> SUPPLIED INFORMATION

********************

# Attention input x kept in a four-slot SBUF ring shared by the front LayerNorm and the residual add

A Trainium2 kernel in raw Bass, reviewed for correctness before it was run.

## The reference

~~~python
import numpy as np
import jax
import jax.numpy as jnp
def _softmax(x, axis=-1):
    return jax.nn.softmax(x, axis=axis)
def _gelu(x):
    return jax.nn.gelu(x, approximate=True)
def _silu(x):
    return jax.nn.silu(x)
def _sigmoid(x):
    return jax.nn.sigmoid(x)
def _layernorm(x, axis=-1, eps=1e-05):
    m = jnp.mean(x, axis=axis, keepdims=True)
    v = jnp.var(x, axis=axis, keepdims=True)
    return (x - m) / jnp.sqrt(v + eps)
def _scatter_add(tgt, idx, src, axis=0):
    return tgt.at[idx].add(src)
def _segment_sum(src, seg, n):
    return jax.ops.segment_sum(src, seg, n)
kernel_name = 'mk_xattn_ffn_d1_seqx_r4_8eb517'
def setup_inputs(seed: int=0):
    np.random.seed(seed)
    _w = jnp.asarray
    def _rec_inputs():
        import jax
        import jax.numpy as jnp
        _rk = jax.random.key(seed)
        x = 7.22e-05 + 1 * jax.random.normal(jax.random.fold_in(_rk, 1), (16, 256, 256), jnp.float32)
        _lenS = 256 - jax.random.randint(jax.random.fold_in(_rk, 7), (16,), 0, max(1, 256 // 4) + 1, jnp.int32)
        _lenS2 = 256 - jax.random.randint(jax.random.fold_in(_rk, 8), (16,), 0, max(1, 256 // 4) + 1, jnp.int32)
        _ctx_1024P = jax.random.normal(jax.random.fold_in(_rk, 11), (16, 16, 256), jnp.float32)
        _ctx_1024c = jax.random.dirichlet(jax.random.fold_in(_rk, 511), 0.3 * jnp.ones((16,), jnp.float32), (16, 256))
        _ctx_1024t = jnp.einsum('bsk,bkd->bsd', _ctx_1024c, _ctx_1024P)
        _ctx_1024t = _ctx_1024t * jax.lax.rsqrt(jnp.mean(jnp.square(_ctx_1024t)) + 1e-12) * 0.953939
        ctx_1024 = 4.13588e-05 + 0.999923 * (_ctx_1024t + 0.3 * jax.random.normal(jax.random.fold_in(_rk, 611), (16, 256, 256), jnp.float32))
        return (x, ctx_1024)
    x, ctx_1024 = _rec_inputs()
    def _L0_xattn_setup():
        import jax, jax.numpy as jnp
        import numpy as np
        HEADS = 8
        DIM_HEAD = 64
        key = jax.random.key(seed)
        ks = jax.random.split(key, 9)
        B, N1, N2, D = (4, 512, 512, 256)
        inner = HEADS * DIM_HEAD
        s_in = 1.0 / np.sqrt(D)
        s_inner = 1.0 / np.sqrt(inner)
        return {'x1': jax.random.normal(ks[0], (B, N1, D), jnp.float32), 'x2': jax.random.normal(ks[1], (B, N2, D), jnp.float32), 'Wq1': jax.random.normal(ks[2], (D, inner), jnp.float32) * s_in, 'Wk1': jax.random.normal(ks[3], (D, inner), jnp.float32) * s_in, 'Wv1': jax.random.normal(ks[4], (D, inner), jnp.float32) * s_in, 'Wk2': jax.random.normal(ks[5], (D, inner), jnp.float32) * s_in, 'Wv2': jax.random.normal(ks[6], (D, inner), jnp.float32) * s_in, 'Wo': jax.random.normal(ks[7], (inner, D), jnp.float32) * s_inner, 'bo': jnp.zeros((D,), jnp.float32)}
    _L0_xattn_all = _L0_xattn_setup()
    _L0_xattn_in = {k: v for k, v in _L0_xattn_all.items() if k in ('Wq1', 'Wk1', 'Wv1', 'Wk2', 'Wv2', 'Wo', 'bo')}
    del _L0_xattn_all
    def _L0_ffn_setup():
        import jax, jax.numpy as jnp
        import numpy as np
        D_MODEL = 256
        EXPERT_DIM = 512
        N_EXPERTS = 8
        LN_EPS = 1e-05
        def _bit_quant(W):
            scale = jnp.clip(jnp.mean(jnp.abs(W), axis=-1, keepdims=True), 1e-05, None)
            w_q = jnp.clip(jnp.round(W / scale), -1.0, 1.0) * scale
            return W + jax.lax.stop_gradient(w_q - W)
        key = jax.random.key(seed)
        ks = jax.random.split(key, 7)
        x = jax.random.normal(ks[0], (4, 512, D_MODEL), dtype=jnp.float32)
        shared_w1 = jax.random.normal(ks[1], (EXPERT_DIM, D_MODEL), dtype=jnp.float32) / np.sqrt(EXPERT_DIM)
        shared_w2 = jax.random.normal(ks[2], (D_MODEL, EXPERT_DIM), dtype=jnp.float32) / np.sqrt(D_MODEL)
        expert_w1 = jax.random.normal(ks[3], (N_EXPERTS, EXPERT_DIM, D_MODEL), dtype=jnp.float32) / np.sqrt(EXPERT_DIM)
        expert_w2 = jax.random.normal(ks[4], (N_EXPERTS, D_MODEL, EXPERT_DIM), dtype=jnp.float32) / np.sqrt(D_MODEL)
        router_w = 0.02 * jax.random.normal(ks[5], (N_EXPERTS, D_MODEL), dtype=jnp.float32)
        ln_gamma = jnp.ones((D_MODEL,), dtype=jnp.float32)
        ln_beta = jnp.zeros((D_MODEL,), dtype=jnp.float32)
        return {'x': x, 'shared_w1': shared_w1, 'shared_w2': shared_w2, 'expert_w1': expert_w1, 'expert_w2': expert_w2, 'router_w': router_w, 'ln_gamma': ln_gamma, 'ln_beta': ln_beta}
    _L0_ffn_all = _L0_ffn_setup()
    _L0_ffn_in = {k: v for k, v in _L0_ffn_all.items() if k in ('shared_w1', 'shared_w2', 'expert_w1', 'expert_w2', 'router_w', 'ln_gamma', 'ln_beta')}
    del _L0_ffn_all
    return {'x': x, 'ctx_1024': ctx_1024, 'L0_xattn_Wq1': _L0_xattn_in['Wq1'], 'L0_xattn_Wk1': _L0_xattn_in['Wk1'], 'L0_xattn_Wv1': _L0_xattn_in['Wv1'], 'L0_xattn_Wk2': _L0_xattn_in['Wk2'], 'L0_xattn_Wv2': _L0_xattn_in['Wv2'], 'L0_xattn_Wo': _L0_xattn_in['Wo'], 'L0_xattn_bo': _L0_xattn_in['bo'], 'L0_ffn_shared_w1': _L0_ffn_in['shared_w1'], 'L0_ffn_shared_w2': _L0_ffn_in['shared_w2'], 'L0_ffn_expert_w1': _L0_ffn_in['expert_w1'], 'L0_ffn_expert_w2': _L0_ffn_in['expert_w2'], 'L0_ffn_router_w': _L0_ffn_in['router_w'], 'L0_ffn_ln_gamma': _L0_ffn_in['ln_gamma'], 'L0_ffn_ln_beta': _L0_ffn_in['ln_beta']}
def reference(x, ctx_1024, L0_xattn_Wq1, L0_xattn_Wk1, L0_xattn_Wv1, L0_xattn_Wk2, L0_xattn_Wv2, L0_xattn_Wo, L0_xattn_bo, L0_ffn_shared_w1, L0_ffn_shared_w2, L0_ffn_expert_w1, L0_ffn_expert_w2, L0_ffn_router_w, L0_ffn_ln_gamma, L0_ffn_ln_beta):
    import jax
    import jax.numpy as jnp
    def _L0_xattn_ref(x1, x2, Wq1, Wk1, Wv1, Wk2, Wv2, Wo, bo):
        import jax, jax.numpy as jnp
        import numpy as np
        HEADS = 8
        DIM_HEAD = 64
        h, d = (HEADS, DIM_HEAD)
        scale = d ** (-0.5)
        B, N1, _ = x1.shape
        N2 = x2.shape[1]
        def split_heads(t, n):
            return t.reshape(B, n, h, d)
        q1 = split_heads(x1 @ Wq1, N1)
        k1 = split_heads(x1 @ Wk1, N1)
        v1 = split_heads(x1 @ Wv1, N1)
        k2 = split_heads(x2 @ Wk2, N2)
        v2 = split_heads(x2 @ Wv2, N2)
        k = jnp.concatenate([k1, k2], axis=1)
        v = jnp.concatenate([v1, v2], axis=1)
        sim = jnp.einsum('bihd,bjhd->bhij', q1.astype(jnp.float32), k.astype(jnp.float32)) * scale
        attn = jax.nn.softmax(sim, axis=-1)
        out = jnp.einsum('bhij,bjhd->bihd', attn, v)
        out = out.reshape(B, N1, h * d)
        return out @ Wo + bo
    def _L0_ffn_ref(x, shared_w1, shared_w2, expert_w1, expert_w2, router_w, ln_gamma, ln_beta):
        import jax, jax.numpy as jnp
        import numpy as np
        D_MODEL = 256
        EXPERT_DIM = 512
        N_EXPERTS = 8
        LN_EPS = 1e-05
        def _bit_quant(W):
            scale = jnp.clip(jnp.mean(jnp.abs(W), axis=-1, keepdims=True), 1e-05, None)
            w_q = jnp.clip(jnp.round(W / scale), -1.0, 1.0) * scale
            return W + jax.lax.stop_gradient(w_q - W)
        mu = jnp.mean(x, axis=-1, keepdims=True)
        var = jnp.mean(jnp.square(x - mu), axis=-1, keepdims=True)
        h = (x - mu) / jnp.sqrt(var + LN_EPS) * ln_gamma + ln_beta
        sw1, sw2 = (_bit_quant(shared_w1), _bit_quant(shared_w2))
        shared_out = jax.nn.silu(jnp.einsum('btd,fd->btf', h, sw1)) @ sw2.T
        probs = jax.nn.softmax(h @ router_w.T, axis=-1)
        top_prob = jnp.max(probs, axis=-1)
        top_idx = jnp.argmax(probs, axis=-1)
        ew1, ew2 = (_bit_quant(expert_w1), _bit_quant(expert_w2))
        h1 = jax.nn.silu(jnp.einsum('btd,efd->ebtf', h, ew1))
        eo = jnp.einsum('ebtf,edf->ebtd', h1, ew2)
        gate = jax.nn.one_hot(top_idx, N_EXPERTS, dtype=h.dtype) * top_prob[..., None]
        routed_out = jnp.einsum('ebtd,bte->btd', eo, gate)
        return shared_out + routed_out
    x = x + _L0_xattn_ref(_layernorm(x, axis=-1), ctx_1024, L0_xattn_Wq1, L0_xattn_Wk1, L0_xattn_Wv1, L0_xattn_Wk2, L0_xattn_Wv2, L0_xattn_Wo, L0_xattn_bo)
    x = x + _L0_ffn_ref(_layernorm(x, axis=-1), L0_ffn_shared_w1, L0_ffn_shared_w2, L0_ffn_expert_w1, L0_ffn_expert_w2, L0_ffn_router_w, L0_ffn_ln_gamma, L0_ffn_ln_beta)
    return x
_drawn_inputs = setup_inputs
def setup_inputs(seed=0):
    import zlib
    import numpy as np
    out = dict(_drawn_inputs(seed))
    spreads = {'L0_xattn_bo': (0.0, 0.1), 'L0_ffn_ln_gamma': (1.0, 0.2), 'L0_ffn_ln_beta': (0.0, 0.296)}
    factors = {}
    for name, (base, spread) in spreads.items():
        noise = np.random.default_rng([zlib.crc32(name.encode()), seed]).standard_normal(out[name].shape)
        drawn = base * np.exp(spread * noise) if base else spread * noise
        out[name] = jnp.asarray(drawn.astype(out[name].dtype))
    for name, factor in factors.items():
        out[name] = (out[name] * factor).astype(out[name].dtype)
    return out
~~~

********************

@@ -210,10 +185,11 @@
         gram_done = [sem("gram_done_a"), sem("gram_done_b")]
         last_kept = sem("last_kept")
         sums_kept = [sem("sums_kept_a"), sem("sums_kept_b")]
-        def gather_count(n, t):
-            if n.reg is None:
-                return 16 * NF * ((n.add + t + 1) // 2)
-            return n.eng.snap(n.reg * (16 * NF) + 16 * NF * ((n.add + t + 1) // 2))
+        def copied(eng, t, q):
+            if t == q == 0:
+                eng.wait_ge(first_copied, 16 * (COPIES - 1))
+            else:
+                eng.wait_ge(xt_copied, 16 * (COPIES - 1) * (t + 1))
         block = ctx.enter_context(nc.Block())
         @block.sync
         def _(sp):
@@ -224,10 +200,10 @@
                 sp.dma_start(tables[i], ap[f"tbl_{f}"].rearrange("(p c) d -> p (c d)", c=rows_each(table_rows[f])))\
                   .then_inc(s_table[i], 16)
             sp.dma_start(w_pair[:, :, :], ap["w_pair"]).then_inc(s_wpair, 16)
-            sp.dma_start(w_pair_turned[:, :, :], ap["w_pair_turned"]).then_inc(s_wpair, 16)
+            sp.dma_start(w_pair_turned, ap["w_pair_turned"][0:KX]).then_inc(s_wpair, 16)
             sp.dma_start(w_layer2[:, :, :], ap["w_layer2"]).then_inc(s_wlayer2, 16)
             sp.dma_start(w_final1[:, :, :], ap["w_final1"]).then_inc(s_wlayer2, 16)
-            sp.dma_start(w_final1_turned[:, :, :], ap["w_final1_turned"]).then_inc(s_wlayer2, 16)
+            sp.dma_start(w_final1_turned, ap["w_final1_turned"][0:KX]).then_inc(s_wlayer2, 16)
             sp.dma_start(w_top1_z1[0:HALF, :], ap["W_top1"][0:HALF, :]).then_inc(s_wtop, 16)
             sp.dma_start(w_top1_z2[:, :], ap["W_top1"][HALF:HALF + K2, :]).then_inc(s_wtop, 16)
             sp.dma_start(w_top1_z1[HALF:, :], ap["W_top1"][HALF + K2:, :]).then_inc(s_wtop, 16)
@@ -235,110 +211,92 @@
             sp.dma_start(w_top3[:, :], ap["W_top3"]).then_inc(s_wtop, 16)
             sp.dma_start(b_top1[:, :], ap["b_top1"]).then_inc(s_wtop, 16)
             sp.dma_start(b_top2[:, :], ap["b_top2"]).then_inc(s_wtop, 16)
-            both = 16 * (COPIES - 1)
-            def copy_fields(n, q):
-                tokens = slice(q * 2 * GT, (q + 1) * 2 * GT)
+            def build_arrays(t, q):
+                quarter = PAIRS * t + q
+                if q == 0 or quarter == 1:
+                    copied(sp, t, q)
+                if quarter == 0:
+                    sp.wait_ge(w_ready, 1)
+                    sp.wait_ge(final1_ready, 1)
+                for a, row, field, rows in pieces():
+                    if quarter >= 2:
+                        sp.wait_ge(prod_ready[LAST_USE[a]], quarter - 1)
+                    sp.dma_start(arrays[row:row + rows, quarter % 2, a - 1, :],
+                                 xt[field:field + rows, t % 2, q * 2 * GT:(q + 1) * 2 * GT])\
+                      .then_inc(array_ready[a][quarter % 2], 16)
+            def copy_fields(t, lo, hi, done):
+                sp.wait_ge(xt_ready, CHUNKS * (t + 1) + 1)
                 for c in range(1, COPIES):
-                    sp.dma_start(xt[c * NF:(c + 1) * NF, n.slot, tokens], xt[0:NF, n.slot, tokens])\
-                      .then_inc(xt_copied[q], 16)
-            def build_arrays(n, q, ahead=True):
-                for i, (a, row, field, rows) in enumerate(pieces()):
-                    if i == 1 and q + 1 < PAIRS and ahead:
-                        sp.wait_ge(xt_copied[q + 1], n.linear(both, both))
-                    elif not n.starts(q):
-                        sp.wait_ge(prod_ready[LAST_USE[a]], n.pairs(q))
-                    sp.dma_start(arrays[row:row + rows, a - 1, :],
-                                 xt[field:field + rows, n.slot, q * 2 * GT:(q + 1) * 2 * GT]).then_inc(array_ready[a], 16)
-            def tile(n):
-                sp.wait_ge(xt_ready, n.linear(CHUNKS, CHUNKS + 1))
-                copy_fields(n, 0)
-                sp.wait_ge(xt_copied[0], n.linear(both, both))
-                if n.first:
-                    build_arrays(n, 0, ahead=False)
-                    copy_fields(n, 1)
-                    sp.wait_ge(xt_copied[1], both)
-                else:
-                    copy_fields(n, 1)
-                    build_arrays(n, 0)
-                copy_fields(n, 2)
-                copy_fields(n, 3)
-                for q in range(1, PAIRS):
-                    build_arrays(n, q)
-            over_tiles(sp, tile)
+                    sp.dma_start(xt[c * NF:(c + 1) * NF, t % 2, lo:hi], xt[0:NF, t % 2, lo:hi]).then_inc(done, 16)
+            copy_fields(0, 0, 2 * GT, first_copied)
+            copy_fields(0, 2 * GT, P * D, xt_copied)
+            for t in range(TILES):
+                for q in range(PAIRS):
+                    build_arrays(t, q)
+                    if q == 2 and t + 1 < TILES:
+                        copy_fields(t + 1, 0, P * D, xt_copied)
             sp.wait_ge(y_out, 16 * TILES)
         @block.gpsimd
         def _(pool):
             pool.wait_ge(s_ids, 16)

********************

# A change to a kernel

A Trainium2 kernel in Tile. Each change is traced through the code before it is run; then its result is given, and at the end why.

********************

> ASSIGNMENT
Where the string "quarter" turns up in a line of the data above, copy that whole line.

> OUTPUT OF THE TASK
+                quarter = PAIRS * t + q
+                if q == 0 or quarter == 1:
+                if quarter == 0:
+                    if quarter >= 2:
+                        sp.wait_ge(prod_ready[LAST_USE[a]], quarter - 1)
+                    sp.dma_start(arrays[row:row + rows, quarter % 2, a - 1, :],
+                      .then_inc(array_ready[a][quarter % 2], 16)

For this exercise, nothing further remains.